==== SOURCE DATA
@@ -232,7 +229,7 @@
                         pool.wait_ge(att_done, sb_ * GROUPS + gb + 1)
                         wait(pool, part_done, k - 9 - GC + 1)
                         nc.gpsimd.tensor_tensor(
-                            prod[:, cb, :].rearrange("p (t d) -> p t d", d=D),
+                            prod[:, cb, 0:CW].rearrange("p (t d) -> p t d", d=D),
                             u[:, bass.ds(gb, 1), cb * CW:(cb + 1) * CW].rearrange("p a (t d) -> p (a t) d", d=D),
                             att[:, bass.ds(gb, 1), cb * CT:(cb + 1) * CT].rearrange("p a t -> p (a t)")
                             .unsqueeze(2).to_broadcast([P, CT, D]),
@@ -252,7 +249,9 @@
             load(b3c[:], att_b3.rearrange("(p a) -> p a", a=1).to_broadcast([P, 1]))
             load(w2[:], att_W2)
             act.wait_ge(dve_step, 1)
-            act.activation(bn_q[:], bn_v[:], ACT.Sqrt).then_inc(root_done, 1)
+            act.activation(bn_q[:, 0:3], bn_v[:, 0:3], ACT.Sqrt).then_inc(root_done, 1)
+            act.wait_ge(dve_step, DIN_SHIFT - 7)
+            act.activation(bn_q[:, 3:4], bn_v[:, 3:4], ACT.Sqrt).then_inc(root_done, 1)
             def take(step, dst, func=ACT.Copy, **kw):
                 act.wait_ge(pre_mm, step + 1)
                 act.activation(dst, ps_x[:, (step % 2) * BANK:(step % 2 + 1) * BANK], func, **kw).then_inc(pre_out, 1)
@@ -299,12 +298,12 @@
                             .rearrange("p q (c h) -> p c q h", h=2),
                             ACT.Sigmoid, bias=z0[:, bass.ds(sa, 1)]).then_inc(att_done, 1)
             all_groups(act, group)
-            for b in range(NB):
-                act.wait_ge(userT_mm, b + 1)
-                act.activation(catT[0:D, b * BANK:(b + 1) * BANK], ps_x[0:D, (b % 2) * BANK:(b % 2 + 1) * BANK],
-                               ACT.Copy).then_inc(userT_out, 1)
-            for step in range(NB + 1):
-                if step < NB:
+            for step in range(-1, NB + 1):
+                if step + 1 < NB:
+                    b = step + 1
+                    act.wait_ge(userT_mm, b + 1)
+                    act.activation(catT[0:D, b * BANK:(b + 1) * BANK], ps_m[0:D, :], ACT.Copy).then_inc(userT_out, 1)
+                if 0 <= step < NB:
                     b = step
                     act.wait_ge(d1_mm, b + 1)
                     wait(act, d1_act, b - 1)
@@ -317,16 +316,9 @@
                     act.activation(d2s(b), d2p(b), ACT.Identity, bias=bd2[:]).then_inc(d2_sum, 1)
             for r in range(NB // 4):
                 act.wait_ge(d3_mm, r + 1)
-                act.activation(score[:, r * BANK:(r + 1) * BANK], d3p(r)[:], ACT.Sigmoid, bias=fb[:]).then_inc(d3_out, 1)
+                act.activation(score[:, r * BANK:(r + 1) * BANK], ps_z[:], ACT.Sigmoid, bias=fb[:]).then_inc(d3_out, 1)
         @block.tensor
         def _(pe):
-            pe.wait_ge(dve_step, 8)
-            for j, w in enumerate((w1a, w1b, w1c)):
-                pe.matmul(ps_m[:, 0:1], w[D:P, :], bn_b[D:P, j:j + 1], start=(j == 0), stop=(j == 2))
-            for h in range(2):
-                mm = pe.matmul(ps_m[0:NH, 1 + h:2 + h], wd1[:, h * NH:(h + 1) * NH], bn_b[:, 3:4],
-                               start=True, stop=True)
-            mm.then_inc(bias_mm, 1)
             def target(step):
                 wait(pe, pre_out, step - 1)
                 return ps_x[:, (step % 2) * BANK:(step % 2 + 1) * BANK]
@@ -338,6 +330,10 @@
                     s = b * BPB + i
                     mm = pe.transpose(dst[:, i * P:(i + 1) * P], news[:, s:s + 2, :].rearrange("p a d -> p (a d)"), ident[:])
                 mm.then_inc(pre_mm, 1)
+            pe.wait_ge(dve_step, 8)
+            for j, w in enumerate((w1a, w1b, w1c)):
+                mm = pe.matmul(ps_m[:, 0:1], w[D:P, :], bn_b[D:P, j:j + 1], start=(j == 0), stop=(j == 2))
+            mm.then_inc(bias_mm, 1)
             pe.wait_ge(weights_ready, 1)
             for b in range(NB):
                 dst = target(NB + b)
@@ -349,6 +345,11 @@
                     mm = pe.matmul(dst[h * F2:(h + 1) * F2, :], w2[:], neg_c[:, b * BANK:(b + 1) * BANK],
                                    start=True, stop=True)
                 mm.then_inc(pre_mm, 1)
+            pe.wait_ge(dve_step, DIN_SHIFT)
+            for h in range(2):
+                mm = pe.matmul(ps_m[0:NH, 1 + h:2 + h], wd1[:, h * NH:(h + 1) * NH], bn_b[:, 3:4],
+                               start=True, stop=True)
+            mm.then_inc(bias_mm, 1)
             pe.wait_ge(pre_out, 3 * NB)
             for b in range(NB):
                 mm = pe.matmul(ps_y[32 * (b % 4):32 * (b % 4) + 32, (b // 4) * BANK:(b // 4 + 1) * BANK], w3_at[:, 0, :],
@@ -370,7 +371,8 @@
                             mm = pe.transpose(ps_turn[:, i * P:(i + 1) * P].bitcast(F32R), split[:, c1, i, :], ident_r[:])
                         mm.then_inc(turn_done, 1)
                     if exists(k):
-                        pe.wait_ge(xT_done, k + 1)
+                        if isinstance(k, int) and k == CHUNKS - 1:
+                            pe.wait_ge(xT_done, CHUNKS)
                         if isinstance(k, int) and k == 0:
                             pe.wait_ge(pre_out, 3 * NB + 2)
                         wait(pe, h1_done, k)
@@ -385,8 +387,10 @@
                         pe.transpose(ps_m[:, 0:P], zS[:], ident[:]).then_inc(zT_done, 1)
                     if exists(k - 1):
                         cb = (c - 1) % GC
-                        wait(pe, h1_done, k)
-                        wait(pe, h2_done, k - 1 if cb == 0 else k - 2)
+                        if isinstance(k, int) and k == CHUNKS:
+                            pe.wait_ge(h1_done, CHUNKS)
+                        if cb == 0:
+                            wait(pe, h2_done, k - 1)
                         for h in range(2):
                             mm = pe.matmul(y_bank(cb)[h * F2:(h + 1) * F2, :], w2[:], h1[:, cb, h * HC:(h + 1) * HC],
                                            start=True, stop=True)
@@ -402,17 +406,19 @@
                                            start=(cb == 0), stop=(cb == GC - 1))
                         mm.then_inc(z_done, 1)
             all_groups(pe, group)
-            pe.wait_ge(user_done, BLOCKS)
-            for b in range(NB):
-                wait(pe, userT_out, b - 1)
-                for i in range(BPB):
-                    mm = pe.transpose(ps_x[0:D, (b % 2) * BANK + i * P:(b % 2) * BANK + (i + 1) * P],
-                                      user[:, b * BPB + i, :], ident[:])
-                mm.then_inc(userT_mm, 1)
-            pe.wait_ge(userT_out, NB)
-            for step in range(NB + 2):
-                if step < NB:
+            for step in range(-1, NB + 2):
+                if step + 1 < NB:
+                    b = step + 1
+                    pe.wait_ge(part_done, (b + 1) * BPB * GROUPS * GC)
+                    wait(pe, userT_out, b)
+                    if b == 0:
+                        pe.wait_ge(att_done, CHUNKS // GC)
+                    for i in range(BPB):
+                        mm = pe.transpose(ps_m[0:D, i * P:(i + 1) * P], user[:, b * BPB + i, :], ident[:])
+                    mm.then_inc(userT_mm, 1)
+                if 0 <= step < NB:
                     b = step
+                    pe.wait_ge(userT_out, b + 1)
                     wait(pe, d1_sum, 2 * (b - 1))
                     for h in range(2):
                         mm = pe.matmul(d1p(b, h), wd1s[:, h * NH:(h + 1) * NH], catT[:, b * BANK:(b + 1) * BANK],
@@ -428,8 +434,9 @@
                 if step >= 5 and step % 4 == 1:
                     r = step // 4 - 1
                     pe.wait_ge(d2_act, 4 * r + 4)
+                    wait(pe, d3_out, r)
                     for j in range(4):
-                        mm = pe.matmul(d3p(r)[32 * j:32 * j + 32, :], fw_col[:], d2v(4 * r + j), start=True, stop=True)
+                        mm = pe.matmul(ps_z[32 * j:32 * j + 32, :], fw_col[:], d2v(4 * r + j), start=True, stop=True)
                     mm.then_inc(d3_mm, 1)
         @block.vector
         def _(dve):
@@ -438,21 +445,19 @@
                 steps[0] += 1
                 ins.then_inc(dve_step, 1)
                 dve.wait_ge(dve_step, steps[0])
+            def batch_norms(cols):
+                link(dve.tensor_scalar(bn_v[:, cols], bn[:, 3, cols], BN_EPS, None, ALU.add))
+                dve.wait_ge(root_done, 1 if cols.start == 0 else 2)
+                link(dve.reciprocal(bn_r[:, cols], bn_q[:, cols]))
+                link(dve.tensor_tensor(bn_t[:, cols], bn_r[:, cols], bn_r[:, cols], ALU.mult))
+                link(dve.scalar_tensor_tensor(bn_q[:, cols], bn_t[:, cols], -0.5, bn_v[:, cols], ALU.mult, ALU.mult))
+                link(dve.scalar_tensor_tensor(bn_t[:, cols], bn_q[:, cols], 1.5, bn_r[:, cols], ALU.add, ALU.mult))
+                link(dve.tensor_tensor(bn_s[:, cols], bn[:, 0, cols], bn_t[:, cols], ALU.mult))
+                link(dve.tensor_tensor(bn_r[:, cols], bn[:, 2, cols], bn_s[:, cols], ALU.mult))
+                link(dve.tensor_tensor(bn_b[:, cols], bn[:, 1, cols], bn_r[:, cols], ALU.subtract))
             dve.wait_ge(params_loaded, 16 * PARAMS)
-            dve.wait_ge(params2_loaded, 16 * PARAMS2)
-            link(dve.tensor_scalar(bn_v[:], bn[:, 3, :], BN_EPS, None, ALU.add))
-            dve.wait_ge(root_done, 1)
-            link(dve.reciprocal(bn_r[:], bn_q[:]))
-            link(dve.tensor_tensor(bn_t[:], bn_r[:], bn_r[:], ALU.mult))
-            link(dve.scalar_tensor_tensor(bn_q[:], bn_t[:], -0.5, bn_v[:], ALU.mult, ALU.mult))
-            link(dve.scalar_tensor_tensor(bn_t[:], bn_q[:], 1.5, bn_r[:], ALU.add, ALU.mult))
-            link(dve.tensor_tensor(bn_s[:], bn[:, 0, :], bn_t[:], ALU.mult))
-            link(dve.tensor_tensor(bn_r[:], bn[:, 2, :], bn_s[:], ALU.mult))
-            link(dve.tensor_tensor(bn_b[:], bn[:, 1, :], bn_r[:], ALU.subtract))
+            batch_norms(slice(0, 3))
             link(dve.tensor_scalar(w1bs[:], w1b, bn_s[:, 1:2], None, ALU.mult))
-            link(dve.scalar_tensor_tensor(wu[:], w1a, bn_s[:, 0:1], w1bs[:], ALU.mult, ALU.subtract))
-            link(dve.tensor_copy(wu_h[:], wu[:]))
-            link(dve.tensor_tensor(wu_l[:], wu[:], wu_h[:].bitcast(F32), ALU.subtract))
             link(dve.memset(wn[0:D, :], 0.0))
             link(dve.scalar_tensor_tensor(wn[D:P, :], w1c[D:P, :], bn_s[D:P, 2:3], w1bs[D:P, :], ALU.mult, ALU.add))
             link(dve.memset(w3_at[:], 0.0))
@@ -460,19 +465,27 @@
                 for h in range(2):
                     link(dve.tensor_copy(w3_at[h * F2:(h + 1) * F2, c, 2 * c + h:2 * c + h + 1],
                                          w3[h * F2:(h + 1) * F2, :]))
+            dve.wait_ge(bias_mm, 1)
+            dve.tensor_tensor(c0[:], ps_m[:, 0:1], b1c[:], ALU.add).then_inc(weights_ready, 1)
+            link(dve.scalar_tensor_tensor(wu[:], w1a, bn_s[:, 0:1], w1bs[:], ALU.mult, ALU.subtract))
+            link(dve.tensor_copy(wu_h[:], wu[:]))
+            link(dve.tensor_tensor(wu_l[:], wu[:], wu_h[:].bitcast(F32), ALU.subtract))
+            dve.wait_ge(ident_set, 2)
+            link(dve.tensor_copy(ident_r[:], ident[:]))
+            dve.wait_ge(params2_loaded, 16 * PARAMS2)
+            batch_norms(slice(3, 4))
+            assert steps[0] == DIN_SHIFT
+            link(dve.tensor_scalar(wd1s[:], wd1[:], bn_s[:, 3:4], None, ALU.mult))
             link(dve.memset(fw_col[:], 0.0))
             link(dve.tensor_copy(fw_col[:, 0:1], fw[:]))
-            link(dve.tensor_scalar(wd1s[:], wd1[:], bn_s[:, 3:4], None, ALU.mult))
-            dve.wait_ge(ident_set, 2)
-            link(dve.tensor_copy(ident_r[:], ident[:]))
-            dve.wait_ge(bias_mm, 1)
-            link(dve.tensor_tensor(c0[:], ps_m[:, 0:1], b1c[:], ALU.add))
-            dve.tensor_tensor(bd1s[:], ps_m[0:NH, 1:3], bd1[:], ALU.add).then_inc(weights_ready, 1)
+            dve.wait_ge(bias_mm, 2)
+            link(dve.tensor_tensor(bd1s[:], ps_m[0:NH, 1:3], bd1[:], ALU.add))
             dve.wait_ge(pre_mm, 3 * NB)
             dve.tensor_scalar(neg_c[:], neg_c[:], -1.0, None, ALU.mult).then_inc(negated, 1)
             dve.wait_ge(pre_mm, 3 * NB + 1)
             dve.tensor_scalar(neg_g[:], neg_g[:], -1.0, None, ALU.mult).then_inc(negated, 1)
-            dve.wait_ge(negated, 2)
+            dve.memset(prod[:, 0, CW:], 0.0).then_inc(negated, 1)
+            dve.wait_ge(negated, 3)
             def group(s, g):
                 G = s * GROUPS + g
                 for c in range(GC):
========
REQUIRED WORK:
The answer must be the lines from the one containing "CW:], 0.0).then_inc(negated, 1)" through the last line of the records, written out exactly; please include nothing more.

OUTPUT:
+            dve.memset(prod[:, 0, CW:], 0.0).then_inc(negated, 1)
+            dve.wait_ge(negated, 3)
             def group(s, g):
                 G = s * GROUPS + g
                 for c in range(GC):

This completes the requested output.